Afin de connaître une vie plus confortable, l’artiste a, dès son arrivée en Polynésie, accepté de nombreuses commandes de portraits émanant principalement de femmes bourgeoises. C’était cependant sans compter sur le regard incisif de Gauguin qui s’est toujours peu montré enclin à la flatterie. Ainsi le modèle ici représenté, sans avantage, sans couleurs vives, n’aurait visiblement pas tardé à remiser son tableau…
Toujours en quête de reconnaissance, l’artiste pensait que son escapade tahitienne apporterait un côté exotique à sa peinture et le distinguerait de ses pairs une fois de retour dans l’Hexagone. La réalité s’est révélée toute autre…
Arrivé à Paris, Gauguin a notamment peint ce singulier portrait double-face de lui et de son nouvel ami, le compositeur William Molard.
A l’aube de ses 47 ans, en 1895, Gauguin décide finalement de repartir à Tahiti. Malheureusement sa santé s’y dégrade et ce, d’autant plus qu’il apprend le décès de sa fille Aline. Après une tentative de suicide, l’artiste renoue tout de même avec la peinture mais son inspiration a des airs d’antan. Ainsi, le défunt De Haan refait surface dans les créations du peintre.
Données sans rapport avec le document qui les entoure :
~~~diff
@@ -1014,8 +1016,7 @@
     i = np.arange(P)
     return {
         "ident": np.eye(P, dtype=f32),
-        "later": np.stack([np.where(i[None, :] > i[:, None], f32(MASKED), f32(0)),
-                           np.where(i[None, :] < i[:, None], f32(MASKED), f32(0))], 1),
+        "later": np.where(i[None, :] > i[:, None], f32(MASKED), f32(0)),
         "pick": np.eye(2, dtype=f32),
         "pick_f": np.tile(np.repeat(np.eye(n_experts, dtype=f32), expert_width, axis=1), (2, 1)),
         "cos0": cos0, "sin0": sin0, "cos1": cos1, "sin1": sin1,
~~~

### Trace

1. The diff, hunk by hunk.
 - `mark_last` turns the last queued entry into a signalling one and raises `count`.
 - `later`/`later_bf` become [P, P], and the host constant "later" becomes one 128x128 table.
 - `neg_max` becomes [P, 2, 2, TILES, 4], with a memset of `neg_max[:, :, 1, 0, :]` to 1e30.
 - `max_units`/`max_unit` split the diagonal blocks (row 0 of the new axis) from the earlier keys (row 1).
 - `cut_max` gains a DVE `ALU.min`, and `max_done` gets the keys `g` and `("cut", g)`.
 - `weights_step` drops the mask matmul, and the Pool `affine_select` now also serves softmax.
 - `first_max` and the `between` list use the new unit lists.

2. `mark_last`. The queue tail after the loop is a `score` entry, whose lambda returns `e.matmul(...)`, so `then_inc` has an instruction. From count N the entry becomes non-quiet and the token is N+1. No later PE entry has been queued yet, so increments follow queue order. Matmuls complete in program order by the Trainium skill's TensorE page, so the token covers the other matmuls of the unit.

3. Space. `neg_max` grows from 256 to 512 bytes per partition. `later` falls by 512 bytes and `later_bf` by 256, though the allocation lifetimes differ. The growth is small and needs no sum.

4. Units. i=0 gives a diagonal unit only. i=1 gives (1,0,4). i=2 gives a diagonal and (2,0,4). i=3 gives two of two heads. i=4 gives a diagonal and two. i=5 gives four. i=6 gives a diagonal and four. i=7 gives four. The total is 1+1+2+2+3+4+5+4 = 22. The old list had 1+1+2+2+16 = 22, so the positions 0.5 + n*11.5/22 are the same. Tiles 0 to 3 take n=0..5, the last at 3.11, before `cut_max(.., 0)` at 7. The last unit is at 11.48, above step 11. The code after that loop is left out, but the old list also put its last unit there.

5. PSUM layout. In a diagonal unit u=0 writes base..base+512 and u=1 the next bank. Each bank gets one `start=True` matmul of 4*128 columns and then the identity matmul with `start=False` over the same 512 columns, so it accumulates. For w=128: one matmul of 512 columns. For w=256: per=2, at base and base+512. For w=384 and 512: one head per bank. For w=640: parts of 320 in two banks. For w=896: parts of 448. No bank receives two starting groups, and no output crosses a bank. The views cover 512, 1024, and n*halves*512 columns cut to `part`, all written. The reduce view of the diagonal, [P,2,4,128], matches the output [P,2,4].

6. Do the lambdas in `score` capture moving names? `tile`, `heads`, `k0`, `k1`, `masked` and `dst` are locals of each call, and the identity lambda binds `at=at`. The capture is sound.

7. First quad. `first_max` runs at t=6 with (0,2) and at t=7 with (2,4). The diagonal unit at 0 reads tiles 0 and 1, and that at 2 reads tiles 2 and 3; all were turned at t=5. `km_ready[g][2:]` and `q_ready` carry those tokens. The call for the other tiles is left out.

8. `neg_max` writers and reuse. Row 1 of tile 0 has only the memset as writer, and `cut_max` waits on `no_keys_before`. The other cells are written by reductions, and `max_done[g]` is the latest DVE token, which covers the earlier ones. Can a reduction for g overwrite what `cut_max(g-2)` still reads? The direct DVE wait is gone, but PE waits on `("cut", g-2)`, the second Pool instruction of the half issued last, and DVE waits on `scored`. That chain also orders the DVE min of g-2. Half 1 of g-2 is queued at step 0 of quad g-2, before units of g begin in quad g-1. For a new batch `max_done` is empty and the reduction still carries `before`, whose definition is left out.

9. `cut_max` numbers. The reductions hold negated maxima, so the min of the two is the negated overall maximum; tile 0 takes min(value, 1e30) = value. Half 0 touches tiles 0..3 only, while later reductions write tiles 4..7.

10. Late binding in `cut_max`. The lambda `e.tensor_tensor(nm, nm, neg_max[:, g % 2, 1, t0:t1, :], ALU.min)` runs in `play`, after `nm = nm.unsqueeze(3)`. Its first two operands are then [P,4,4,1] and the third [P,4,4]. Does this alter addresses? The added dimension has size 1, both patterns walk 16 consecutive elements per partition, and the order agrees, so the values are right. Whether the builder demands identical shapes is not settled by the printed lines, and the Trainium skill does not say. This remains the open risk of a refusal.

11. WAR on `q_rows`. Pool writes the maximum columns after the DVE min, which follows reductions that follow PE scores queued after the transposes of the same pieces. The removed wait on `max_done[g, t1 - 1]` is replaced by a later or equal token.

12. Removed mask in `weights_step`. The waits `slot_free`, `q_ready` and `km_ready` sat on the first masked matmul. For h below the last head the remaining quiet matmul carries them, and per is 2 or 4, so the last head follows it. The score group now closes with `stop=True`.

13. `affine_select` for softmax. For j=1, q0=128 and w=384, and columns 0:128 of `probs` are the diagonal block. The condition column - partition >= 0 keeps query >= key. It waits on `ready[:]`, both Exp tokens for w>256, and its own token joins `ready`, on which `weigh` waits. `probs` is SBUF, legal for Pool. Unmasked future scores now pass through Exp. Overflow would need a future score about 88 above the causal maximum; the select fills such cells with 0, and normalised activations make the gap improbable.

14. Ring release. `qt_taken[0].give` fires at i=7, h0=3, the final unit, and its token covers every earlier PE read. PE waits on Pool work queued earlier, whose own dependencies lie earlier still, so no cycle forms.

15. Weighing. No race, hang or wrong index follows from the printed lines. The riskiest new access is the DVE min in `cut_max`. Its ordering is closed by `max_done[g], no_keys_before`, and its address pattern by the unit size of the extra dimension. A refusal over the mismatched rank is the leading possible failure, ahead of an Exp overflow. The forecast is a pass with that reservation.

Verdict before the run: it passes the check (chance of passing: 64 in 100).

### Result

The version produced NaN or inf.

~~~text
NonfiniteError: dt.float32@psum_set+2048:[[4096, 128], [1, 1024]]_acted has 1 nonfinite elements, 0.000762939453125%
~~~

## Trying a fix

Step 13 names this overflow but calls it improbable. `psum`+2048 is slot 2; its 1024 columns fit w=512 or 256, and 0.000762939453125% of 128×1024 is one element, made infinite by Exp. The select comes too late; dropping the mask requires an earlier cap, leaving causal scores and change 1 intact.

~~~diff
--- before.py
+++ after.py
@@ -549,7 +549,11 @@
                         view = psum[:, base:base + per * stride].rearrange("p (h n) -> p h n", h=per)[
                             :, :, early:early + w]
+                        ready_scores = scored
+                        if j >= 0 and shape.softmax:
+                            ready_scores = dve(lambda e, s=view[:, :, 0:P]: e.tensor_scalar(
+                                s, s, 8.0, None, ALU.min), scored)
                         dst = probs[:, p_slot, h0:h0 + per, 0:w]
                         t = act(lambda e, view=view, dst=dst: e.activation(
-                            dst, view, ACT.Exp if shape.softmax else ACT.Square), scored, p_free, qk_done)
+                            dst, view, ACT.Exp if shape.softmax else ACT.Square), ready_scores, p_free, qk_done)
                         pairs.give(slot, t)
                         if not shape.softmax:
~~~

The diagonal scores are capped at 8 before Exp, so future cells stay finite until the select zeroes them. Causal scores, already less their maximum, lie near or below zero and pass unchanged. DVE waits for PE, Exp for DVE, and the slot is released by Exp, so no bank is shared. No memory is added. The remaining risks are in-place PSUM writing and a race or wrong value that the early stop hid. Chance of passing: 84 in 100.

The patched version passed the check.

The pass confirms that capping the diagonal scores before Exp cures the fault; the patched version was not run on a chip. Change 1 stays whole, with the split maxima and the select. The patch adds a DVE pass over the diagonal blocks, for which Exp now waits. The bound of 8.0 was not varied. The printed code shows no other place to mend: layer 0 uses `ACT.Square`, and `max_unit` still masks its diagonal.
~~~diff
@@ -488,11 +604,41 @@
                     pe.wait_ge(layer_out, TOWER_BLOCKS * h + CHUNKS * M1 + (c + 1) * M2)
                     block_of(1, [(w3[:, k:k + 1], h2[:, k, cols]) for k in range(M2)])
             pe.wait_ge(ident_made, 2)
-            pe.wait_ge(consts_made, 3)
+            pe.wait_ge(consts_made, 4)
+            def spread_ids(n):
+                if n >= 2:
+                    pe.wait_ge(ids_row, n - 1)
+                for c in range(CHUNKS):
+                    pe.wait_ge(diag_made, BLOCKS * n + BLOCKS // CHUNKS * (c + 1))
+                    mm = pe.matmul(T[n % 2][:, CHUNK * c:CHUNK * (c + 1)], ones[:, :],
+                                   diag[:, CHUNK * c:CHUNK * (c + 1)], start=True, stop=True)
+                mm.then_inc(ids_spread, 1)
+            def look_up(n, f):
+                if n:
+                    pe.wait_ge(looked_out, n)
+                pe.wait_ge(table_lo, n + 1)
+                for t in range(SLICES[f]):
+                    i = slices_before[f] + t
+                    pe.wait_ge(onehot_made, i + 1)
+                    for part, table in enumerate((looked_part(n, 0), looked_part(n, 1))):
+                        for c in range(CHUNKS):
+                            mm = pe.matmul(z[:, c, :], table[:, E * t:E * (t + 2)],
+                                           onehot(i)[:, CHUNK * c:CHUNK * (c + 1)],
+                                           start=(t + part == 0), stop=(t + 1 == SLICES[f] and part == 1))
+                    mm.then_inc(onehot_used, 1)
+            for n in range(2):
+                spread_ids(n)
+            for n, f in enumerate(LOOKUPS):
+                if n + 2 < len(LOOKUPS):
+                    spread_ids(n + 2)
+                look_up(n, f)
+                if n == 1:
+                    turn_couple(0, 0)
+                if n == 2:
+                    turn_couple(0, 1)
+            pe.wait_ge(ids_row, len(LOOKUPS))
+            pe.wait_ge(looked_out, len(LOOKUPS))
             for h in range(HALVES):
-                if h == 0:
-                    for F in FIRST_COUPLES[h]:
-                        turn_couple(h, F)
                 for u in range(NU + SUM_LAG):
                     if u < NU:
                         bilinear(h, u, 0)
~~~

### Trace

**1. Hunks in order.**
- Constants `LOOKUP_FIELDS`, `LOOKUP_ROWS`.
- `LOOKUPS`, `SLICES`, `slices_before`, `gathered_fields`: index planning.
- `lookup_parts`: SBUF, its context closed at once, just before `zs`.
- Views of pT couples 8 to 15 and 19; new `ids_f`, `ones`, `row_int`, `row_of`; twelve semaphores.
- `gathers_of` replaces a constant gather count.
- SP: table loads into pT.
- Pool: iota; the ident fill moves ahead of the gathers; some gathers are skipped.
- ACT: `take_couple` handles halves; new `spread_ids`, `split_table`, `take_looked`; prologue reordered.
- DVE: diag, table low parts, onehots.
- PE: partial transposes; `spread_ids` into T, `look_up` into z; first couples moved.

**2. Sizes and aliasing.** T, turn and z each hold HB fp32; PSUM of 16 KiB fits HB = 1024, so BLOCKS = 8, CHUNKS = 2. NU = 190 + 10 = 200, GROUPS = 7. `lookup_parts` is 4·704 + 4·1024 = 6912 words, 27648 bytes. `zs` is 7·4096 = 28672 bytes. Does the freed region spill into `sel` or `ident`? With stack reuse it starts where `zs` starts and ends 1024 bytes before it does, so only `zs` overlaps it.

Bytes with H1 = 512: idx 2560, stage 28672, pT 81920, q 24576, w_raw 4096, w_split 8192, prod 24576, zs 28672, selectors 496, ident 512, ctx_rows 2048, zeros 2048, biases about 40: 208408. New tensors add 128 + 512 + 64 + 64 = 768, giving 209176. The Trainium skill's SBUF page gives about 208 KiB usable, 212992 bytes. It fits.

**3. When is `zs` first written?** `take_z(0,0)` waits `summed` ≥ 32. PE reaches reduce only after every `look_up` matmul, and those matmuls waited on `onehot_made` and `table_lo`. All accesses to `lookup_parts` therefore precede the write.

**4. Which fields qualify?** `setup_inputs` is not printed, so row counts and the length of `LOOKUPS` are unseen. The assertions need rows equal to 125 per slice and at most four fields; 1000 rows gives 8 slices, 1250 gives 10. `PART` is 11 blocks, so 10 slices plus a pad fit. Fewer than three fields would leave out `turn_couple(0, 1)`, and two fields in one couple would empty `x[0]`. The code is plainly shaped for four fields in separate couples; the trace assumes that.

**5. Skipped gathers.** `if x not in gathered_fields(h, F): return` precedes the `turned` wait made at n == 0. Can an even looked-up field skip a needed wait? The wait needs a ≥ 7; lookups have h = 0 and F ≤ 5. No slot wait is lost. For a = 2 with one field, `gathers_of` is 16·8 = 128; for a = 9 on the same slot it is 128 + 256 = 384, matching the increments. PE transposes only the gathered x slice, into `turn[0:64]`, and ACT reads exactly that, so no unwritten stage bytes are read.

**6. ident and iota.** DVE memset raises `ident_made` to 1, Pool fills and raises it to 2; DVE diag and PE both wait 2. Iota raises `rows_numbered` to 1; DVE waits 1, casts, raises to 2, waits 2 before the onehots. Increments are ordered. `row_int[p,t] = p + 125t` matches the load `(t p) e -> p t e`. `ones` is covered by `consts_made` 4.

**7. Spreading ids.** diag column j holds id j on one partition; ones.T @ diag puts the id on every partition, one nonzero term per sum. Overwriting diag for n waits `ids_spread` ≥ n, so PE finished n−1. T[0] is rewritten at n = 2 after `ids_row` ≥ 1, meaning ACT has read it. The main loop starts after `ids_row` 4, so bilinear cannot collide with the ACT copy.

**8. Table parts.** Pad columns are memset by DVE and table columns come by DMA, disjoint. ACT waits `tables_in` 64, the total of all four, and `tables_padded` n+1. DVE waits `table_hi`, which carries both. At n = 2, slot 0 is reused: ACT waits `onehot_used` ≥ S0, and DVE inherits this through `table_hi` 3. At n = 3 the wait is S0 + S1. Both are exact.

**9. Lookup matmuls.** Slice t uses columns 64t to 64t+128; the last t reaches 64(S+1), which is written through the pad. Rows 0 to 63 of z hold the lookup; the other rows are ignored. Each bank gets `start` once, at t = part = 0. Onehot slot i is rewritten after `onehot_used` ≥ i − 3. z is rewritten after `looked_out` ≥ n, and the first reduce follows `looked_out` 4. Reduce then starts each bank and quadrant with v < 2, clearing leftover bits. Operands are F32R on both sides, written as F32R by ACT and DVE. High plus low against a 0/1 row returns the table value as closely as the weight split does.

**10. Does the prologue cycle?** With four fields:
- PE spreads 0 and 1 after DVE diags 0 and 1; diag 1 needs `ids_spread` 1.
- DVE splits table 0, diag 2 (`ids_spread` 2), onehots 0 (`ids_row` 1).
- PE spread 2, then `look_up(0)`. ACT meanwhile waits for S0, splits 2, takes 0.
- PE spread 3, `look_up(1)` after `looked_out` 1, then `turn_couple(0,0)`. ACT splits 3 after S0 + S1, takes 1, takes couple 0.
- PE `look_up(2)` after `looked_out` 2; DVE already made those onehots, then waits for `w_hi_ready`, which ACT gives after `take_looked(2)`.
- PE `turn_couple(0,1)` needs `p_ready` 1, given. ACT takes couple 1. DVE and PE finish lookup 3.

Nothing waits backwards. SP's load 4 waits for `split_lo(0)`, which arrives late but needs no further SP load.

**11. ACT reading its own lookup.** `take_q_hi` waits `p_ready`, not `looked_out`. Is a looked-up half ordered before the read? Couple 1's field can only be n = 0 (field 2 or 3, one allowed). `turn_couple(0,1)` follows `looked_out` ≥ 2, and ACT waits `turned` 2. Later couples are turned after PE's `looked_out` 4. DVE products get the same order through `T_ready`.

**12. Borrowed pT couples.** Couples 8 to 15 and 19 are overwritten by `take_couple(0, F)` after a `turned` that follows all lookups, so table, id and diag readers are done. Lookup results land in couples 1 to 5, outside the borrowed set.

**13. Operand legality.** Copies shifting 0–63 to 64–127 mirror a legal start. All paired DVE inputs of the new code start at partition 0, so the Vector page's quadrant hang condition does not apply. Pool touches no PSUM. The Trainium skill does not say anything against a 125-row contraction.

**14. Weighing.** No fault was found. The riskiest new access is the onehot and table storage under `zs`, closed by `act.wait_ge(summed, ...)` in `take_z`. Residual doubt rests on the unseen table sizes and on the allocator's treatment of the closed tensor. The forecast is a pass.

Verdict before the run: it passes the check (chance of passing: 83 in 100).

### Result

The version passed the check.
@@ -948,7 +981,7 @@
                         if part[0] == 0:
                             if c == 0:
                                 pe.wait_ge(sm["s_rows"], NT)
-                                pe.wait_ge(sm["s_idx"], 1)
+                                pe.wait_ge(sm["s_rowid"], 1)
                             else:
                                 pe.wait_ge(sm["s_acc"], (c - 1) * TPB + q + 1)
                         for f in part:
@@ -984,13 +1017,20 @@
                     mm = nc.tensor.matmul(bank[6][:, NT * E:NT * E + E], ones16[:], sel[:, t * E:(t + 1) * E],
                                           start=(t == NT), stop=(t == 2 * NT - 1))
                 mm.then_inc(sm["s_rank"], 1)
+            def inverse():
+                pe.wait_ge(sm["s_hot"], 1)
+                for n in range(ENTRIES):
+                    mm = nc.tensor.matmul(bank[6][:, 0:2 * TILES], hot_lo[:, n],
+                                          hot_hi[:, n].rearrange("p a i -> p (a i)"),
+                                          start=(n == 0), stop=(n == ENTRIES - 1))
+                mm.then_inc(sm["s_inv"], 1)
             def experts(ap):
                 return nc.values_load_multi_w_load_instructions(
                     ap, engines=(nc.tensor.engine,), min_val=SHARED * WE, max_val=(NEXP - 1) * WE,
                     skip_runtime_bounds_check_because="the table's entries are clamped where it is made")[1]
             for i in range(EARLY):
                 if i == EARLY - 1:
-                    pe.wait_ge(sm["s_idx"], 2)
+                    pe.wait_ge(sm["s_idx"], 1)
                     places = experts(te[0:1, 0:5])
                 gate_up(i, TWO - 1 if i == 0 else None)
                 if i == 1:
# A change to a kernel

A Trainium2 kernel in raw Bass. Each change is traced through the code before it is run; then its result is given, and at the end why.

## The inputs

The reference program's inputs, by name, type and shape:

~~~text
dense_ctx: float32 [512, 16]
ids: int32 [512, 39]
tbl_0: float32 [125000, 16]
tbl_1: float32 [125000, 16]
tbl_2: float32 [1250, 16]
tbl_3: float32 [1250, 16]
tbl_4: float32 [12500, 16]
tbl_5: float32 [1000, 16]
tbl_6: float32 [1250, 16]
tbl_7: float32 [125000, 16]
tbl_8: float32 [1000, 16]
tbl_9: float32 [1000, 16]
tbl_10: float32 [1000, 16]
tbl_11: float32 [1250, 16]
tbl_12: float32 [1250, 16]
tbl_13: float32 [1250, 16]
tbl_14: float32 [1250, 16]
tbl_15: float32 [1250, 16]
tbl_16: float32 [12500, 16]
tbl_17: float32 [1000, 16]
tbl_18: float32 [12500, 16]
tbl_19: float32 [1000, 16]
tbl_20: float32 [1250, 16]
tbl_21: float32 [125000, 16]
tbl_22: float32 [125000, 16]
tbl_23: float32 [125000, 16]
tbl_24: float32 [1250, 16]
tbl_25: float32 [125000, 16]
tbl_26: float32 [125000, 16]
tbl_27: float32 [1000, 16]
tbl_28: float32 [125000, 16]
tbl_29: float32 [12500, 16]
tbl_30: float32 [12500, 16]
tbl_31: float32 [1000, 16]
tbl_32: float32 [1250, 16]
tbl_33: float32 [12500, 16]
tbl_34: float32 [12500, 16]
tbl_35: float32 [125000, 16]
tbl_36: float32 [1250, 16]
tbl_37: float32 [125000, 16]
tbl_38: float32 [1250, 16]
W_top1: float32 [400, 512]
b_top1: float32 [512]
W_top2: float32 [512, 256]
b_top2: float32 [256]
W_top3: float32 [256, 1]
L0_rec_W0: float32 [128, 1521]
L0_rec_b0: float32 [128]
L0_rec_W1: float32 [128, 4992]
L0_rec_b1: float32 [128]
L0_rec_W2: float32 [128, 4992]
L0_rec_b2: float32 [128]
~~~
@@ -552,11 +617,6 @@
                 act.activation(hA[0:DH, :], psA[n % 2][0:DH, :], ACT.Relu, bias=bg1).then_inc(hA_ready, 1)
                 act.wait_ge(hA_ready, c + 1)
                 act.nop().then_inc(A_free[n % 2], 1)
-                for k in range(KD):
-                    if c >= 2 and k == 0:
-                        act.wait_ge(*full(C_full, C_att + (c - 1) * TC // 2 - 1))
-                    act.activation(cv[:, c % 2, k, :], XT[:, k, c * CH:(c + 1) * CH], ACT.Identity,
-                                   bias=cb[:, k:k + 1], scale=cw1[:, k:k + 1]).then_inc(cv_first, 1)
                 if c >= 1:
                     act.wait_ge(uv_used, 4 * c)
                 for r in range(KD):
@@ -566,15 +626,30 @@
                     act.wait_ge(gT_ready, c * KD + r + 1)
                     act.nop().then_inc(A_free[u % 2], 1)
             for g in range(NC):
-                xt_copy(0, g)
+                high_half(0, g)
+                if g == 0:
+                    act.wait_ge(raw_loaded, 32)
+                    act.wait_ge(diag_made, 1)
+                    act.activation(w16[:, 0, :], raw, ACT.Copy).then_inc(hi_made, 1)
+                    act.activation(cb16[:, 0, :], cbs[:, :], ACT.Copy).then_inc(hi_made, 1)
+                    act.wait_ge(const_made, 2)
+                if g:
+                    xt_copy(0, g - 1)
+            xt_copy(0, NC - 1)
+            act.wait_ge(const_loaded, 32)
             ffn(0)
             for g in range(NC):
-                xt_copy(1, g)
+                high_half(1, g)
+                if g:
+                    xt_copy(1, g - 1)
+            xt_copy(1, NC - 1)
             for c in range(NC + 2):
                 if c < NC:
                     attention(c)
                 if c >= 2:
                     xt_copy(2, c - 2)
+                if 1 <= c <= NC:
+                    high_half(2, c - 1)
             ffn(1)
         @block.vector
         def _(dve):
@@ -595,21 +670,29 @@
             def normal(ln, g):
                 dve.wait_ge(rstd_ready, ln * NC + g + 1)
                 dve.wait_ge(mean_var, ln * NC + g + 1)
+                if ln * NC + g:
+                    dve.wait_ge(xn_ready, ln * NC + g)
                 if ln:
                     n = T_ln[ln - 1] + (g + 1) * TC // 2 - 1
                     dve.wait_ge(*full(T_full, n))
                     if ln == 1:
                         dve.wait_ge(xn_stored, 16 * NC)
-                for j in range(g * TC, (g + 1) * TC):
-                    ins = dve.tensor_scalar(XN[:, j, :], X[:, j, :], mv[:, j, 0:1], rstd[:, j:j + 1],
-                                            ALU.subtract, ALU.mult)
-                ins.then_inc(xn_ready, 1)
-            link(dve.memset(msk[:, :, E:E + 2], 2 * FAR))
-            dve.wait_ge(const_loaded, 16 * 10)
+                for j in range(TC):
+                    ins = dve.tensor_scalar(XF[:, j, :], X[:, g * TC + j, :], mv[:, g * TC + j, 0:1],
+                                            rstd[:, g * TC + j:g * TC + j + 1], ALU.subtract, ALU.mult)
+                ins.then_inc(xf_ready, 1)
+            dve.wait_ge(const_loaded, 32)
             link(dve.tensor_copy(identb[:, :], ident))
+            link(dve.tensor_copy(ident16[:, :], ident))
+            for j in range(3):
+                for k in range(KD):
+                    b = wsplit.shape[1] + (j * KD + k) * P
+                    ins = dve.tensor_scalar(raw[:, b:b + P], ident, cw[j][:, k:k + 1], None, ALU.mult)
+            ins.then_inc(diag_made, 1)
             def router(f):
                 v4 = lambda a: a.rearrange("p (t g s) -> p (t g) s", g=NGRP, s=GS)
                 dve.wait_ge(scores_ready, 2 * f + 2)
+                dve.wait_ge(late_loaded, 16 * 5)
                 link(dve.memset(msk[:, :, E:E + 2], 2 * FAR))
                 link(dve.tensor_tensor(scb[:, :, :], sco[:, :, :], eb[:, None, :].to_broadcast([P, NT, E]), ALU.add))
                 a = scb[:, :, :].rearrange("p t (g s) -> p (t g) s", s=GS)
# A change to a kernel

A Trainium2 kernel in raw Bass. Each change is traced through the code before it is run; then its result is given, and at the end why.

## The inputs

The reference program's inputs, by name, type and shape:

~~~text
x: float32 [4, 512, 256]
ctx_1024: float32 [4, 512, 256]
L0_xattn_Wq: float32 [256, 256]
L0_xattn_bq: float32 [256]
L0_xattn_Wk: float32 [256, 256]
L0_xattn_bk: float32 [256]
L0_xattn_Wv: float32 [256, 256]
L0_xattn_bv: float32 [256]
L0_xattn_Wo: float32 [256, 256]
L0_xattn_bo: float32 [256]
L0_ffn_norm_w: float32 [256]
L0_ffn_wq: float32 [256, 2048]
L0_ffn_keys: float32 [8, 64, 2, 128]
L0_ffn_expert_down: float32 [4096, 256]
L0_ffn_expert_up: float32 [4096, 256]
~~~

De même pour Van Gogh, également décédé, à qui le peintre a rendu hommage au travers d’une mise en scène de tournesols fleuris rappelant le célèbre tableau du peintre néerlandais.
La dernière salle regroupe quant à elle les œuvres – peinture, sculpture et céramique – réalisées par Gauguin au cours de ses dernières années de vie. Après avoir emménagé sur les îles Marquises en 1901, l’artiste continuera de peindre jusqu’à sa mort et s’engagera même dans la politique locale en contestant notamment les règles coloniales imposées à l’archipel. Pour mieux comprendre cet homme, un film d’un quart d’heure, diffusé à l’issue de la visite, mêle récits et anecdotes sur la vie trépidante de Paul Gauguin.
Avant de s’y rendre, mieux vaut réserver en ligne afin de bénéficier d’une réduction de £2 sur chaque ticket acheté. En sachant que l’entrée s’élève à £22 en semaine et à £24 le week-end, cette ristourne n’a rien de superflue. A noter qu’il faudra ensuite s’acquitter de £5 supplémentaires pour profiter des audioguides. Toutefois, au vu de la richesse de la brochure distribuée gratuitement à l’entrée de l’exposition (également disponible en caractères agrandis pour les malvoyants), ils ne sont sans doute pas indispensables.
En outre, deux visites seront dédiées aux personnes malentendantes et malvoyantes. La première, en langue des signes anglaise, se tiendra vendredi 29 novembre à 6.30pm, suivie, samedi 30 novembre à 11.30am, par une déambulation en audiodescription.